A dog, weighing 10.0 lbs, is standing on a flatboat so that he is 20 ft from the shore. He walks 8.0 ft on the boat toward shore and then halts. The boat weighs 40 lb, and one can assume there is no friction between it and the water. How far is he from the shore at the end of this time?
...I proved that the center of mass does not change, which to me, seems like the most entirely unhelpful thing ever. All I know is that there is a difference of 2.0 ft between the initial boat position and the final boat position, but I have no idea whether or not that actually effects where the dog is or not.
I'm really frustrated, because this seems like a simple question, but I just can't conceptually grasp at it.
as you said, the location of the center of mass does not change. So, since the boat weighs 4 times as much as the dog, it moves backward 1 foot for every 4 feet the dog moves forward.
So, as you say, the boat has moved back 2 feet and the dog has moved forward 8 feet.
That means his net motion is 6 ft toward the shore.
To solve this problem, you need to consider the principle of conservation of momentum. Since there is no external force acting on the boat-dog system, the momentum of the system will remain constant.
Let's denote the initial position of the dog as x1 and the final position as x2. The initial position of the boat is x1 = 0 ft, and the final position is x2 = 2 ft (since the dog moves 8 ft toward the shore).
The momentum of the system before the dog starts moving is given by:
Initial momentum = (Mass of the boat + Mass of the dog) * Initial velocity
Let's assume the dog moves with a constant velocity v, and the direction of motion is toward the shore. The final momentum of the system is given by:
Final momentum = (Mass of the boat + Mass of the dog) * Final velocity
Since the momentum of the system is conserved:
Initial momentum = Final momentum
(Mass of the boat + Mass of the dog) * Initial velocity = (Mass of the boat + Mass of the dog) * Final velocity
Now, let's plug in the given values:
Mass of the boat = 40 lb
Mass of the dog = 10 lb
Initial velocity = 0 ft/s (since the boat is stationary)
Final velocity = v ft/s (since the dog is moving with velocity v)
Simplifying the equation, we get:
40 * 0 = 50 * v
0 = 50v
This means that the velocity of the boat-dog system after the dog starts moving is zero.
Therefore, the boat remains stationary, and the dog will be at the same distance from the shore as it was initially, which is 20 ft. The movement of the dog on the boat does not affect its distance from the shore.
I understand your frustration. Let me try to help you conceptually grasp the situation and solve the problem.
First, let's consider the initial state of the dog and the boat. The dog weighs 10.0 lbs and is standing 20 ft from the shore. The boat weighs 40 lbs. Since the boat is flat and there is no friction between it and the water, the dog is distributed on the boat in such a way that their center of mass is in the middle of the boat.
Now, as the dog walks 8.0 ft towards the shore, the boat will experience a shift in its center of mass as the dog's weight distribution changes. But you correctly pointed out that the overall center of mass of the system (dog + boat) will not change.

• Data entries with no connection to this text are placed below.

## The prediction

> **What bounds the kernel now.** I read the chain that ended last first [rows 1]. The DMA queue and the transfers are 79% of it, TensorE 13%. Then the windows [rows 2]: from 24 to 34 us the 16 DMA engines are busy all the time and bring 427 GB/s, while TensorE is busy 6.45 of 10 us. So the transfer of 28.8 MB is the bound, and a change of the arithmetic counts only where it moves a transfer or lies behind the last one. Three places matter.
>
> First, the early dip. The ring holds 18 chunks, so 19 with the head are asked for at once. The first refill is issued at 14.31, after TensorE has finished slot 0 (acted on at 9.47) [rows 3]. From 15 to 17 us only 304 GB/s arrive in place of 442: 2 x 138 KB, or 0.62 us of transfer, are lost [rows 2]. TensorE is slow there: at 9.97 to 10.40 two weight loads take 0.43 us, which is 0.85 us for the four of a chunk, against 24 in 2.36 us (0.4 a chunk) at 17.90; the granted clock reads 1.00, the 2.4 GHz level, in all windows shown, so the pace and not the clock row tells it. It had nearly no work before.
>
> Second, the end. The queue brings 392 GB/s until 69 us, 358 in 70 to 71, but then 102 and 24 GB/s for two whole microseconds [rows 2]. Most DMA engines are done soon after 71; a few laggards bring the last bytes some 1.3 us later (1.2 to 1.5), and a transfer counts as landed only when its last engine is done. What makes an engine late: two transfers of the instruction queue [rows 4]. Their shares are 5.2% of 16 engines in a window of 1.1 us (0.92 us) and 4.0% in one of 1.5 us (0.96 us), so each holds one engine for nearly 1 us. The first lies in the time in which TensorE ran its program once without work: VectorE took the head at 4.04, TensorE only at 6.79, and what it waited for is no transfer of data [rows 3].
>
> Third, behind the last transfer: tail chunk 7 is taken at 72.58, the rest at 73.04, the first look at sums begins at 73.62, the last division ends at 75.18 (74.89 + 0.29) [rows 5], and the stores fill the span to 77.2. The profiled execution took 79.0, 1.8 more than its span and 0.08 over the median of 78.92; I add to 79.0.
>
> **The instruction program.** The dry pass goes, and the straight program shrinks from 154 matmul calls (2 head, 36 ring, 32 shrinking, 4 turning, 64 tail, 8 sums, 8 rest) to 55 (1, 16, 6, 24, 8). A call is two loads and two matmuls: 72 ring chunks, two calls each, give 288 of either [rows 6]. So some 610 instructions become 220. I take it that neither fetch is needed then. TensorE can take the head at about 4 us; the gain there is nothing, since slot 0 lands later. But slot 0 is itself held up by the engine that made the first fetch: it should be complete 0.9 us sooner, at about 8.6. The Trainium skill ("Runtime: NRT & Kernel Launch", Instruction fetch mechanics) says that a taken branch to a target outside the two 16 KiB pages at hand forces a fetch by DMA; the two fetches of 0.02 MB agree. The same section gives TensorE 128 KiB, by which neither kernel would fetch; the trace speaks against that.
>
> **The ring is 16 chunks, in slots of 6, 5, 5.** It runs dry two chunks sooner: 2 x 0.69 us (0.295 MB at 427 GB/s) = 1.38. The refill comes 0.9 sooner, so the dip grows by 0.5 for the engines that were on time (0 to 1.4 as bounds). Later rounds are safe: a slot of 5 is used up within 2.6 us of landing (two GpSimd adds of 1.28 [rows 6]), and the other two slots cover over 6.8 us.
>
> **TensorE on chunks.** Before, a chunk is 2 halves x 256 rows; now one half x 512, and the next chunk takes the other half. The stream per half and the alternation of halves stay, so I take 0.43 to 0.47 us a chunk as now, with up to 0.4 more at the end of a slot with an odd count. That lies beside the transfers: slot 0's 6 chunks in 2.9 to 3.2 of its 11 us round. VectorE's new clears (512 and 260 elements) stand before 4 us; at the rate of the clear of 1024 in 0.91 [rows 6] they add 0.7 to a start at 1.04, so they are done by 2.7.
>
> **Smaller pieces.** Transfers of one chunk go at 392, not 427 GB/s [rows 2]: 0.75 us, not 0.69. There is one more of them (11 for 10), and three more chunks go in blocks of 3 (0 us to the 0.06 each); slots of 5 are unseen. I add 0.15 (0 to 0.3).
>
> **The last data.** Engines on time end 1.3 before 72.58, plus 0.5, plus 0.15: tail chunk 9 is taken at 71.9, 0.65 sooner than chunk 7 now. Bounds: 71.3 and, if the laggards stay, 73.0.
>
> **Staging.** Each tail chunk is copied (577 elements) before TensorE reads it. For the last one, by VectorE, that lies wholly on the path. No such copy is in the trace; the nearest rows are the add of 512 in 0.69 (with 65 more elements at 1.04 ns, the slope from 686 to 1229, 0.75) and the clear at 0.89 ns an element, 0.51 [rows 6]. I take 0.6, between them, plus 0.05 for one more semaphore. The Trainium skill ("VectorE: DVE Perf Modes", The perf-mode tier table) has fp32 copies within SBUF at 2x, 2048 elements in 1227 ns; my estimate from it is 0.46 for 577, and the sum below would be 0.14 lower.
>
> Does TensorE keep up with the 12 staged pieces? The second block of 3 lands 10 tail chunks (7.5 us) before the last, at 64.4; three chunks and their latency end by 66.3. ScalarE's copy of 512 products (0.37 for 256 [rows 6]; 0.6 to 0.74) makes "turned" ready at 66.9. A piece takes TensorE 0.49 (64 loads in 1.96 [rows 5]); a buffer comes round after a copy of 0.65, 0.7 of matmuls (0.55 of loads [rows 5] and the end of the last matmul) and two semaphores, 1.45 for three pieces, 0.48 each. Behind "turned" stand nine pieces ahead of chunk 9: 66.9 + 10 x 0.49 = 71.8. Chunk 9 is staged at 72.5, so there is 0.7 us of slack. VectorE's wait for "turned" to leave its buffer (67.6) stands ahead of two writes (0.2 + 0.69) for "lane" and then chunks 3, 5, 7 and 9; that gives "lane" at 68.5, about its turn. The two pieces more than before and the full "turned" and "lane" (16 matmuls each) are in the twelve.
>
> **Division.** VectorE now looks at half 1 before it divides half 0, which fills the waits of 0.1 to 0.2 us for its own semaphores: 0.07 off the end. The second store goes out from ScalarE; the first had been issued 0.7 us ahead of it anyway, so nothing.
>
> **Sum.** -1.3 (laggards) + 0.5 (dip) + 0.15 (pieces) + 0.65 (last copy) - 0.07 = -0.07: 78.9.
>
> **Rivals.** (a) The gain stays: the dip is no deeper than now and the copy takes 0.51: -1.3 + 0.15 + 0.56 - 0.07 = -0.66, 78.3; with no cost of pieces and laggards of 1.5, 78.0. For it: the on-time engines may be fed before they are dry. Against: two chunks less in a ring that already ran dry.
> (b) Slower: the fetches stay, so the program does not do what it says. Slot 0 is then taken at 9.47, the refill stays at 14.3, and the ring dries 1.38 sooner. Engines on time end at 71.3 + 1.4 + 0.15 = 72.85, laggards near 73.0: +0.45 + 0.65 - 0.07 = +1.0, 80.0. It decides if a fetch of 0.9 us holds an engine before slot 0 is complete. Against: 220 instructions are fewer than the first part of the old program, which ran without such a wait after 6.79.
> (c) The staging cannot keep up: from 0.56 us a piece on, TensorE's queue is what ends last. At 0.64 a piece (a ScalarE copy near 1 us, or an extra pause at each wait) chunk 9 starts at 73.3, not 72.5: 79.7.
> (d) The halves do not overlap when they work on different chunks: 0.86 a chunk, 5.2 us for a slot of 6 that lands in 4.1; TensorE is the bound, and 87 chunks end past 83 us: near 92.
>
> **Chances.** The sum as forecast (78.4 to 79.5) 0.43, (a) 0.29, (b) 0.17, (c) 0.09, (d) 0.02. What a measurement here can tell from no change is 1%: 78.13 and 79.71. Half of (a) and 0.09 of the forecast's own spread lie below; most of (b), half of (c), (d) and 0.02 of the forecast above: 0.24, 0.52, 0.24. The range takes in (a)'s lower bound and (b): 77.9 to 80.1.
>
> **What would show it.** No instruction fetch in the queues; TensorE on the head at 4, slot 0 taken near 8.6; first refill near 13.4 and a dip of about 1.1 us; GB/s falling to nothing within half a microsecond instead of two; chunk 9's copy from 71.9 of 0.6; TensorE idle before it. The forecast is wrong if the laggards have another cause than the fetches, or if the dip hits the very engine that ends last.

This means that the boat will move in the opposite direction of the dog's movement, compensating for the shift in the center of mass.
To find the final position of the dog relative to the shore, we need to consider how the boat moves in response to the dog's movement. Since the dog moves 8.0 ft towards the shore, the boat will move 8.0 ft away from the shore. This means that the dog will end up 8.0 ft + 2.0 ft = 10.0 ft from the shore at the end of this time.
So, the answer is that the dog is 10.0 ft from the shore at the end of this time.
I hope this explanation helps you understand the concept behind solving this problem.